PP12A-01:
Dynamics of the Cretaceous Oceans: A Numerical Recipe

Monday, 15 December 2014: 10:20 AM
Andy John Ridgwell, University of Bristol, Bristol, BS8, United Kingdom
Abstract:
Recipe for OAE layer-cake: Take one whole fresh super-continent and break into pieces. Pick out the rock phosphate and place to one side. Immerse the continental fragments in seawater until the shelves and interior seaways are thoroughly flooded. Add a pinch of CO2 and heat gently. While the ocean is warming and de-oxygenating, gradually stir in the phosphate that was put aside earlier.
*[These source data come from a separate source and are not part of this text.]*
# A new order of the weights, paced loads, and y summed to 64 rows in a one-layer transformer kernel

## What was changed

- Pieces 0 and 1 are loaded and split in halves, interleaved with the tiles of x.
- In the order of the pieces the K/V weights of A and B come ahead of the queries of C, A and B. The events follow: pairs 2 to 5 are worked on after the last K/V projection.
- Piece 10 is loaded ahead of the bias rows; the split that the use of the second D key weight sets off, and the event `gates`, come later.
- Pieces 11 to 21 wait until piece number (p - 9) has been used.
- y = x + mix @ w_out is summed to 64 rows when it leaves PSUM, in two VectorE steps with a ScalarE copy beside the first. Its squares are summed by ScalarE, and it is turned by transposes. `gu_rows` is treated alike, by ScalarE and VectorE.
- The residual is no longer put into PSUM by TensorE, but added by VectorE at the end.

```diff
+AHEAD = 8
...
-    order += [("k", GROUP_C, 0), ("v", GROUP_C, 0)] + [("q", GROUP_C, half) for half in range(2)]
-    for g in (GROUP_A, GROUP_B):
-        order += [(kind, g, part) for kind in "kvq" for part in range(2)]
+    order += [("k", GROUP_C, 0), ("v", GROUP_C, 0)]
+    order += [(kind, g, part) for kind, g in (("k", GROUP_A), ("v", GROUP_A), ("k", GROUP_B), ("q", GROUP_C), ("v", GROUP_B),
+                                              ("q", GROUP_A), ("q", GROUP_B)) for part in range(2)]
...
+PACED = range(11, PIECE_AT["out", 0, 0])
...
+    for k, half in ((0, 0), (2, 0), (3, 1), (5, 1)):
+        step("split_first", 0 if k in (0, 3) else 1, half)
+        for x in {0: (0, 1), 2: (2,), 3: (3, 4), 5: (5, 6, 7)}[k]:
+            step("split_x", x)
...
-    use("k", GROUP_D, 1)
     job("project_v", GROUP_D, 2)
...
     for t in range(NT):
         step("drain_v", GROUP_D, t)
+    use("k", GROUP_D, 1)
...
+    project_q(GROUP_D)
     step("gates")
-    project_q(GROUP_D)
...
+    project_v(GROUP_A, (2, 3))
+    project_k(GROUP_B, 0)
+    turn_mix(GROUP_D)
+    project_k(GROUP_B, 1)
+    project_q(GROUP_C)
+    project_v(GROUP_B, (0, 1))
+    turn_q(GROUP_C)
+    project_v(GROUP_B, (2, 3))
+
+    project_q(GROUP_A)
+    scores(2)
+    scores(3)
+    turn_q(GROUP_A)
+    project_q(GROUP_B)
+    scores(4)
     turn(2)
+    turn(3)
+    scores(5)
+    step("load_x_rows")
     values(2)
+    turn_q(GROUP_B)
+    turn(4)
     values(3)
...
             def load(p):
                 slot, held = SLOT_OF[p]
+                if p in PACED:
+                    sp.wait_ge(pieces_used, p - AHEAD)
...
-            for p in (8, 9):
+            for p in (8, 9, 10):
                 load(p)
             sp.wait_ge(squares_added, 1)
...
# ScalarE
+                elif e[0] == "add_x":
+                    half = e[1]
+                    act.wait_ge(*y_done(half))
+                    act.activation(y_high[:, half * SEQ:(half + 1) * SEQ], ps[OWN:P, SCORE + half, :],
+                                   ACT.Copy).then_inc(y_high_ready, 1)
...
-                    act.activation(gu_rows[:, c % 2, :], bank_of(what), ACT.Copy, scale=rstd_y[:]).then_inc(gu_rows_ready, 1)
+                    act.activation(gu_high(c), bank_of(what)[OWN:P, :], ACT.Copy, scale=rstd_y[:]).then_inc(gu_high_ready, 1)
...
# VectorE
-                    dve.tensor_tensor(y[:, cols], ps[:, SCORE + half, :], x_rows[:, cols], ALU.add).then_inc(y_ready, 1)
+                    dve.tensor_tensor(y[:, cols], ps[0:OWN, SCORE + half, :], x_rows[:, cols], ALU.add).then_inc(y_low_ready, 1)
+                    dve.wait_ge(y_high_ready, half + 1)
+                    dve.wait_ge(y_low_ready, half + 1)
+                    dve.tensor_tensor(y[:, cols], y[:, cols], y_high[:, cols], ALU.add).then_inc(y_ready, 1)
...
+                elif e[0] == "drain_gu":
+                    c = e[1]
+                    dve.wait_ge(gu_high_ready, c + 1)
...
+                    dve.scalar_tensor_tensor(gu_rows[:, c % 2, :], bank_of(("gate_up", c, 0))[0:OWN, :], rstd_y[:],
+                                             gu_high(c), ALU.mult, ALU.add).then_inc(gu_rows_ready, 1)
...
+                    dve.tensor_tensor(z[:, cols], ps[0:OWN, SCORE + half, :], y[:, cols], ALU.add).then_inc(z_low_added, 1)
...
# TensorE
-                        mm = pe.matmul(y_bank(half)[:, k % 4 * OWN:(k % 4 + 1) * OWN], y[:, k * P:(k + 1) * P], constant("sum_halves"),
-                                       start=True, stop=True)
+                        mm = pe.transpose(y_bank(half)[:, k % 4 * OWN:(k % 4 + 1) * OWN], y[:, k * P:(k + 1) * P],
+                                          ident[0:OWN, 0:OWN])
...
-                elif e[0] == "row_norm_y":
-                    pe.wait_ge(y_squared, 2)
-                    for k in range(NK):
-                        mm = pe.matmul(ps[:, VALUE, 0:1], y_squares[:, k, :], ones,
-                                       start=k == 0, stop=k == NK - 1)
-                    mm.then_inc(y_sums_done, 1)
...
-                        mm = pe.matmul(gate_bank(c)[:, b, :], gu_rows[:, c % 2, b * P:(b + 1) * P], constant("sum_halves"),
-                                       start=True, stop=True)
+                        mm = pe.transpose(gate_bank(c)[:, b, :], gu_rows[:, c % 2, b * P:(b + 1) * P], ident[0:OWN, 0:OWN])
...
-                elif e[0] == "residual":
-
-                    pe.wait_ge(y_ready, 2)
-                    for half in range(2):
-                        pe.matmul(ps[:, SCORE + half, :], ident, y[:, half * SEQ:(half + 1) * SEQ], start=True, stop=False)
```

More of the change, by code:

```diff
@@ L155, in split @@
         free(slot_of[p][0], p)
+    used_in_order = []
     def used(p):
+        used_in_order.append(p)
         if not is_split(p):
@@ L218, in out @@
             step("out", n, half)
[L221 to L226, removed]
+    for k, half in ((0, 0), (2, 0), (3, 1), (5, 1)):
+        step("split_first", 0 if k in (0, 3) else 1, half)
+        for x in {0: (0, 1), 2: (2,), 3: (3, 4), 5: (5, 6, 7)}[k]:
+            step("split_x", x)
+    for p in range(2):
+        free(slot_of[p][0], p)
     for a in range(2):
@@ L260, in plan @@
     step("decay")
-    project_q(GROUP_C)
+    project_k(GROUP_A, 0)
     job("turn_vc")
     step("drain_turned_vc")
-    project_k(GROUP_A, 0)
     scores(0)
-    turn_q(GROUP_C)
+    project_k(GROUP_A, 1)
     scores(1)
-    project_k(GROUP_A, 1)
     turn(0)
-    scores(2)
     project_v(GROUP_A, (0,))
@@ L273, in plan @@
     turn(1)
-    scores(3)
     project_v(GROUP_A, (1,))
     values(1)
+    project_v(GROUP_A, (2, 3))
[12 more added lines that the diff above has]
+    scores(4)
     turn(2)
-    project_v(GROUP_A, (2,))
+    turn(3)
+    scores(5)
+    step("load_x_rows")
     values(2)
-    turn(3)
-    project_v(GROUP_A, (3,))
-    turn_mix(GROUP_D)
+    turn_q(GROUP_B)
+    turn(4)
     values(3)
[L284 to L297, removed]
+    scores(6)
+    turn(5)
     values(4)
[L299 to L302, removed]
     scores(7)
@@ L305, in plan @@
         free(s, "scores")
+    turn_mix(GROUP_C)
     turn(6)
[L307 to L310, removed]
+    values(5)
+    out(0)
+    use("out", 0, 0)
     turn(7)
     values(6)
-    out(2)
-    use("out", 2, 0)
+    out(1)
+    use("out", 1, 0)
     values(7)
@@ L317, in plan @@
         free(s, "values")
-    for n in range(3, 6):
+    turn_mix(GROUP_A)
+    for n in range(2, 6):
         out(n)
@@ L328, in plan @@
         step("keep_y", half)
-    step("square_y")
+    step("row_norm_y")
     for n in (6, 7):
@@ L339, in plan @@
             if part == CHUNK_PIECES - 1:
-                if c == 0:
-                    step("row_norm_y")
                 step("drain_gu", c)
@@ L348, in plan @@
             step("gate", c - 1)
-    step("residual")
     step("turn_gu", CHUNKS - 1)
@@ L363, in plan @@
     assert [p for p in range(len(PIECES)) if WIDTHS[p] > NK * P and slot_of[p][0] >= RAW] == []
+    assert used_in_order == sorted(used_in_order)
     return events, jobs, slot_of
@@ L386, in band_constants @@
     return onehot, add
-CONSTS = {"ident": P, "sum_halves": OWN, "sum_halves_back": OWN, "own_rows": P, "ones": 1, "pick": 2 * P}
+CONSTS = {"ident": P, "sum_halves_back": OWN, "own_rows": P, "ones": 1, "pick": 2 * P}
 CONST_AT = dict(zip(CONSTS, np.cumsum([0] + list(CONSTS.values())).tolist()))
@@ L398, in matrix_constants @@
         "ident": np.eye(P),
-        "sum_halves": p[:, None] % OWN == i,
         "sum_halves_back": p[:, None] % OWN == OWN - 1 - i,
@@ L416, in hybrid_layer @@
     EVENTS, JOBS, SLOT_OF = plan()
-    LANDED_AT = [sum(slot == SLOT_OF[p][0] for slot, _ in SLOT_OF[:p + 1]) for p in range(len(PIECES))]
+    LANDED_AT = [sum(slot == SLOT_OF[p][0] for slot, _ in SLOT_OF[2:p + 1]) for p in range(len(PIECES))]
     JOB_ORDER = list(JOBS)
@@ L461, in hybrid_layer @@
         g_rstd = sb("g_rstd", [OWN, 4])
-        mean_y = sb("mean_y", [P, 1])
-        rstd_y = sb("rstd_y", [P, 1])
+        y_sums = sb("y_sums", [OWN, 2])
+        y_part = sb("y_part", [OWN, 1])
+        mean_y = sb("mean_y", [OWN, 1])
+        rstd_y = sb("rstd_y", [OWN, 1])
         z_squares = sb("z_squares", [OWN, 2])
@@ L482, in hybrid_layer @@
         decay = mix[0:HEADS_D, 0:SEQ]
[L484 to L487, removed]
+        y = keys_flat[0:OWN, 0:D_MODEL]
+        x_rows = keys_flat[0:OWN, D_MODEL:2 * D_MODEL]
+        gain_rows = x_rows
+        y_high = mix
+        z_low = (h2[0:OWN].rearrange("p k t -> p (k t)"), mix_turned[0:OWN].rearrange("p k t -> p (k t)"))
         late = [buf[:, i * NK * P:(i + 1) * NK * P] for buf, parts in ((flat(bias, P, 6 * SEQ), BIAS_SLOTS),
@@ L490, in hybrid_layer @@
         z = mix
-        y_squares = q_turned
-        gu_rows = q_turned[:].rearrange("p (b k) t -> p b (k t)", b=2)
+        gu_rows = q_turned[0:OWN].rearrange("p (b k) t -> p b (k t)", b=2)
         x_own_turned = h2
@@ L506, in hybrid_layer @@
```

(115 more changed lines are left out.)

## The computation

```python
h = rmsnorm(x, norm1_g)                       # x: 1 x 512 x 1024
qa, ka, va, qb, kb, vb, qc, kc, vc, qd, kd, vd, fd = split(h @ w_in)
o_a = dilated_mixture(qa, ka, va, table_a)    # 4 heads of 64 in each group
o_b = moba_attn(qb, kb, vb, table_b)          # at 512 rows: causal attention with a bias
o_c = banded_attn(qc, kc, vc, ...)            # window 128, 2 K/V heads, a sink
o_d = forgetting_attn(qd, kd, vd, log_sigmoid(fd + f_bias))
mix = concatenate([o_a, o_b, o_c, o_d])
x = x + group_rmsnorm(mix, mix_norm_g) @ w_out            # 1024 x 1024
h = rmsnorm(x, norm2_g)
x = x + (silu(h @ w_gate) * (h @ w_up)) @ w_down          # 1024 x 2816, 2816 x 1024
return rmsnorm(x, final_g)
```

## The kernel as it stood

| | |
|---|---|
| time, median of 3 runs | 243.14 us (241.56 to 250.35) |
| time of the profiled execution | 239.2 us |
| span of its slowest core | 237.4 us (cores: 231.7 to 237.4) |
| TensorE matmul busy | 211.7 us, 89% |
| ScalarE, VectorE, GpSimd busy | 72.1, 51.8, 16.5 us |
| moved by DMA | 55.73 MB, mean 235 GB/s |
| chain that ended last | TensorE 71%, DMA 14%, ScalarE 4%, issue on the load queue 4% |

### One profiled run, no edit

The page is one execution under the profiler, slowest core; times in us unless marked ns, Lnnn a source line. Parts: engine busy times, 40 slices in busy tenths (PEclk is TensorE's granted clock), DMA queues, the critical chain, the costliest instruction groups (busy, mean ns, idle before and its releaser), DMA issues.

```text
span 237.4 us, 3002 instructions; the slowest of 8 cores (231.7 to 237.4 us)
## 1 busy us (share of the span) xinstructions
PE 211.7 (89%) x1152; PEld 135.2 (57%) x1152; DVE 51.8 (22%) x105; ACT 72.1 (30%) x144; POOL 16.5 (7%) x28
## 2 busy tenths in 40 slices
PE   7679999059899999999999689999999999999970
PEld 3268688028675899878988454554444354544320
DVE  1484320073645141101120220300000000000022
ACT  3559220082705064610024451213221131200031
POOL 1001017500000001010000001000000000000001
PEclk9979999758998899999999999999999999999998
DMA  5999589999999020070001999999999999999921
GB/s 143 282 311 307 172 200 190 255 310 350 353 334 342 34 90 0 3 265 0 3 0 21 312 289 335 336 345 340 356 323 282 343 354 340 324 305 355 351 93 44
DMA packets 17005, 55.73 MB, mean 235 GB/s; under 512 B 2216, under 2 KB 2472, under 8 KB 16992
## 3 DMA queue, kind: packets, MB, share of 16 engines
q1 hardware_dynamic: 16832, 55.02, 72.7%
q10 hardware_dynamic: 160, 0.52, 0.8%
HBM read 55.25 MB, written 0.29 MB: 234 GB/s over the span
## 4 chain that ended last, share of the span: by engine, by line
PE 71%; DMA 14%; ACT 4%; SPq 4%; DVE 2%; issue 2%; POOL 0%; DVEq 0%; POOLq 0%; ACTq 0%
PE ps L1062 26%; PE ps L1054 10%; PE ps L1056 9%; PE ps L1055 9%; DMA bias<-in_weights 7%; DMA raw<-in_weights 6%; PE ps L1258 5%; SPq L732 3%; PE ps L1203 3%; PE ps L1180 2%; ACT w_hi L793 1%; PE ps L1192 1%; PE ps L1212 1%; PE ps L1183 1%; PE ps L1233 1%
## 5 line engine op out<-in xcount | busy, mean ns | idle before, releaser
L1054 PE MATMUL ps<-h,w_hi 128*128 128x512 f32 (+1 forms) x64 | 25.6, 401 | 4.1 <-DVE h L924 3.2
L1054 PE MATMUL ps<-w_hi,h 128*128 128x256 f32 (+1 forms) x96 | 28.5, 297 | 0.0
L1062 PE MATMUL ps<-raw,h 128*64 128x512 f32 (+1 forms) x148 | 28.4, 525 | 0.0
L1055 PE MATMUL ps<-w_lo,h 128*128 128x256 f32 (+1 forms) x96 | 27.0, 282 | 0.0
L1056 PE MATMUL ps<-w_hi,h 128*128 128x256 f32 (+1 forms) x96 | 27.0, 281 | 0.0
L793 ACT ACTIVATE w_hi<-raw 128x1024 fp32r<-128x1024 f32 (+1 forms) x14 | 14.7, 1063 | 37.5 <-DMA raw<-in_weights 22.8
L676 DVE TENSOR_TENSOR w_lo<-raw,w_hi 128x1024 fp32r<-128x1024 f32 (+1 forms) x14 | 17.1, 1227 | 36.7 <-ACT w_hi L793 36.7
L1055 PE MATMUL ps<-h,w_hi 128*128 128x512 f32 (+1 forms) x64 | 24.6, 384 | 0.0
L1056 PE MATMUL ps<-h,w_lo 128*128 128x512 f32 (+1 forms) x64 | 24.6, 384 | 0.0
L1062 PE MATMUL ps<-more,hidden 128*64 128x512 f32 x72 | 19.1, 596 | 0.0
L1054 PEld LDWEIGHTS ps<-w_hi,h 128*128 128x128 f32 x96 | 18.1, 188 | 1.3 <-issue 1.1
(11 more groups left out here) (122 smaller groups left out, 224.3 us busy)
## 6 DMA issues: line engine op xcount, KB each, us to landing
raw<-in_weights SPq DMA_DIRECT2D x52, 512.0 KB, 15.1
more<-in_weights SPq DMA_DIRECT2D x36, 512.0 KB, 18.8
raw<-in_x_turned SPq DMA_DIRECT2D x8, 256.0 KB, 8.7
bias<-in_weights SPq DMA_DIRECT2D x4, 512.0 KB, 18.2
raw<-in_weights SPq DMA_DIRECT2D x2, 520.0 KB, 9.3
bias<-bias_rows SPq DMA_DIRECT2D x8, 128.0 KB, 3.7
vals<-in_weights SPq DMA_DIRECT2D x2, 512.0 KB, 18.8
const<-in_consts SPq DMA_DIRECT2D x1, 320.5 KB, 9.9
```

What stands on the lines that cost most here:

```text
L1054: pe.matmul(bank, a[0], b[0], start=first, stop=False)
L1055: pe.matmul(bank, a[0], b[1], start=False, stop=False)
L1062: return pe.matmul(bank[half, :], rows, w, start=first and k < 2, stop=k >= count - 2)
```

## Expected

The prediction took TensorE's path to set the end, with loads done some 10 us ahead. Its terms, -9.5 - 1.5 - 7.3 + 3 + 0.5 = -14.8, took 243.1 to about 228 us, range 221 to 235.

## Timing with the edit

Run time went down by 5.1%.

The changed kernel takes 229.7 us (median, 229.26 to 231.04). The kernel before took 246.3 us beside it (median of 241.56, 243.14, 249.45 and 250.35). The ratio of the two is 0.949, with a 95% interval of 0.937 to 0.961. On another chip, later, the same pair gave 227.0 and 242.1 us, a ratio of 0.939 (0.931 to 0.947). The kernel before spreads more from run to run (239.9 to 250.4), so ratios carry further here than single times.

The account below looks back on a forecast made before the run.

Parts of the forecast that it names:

Keep stirring and adding CO2 and phosphate until a thick black carbon crust suddenly forms. Remove the crust. Repeat to create as many carbon layers as possible before the cake starts to cool and the ocean re-oxygenates.

In this talk I will test this recipe using an Earth system model, discussing the potential role of sedimentary phosphate regeneration feedbacks in triggering carbon burial events, and the role of massive carbon burial in creating the necessary conditions to exit an OAE. I will also illustrate how the dynamics of entering and exiting an OAE depend on boundary conditions such as continental configuration and whether enhanced CO2 out-gassing and weathering (and its attendant higher rate of nutrient supply to the ocean) is a sufficient trigger. Finally, in utilizing an isotope-enabled Earth system model (‘GENIE’ – http://mycgenie.seao2.org) in generating an OAE-like event, the plausibility of the recipe can be tested by analyzing the simulated phasing of climate, d13C, ocean redox, and carbon burial, which I will show contrasted with the geological record.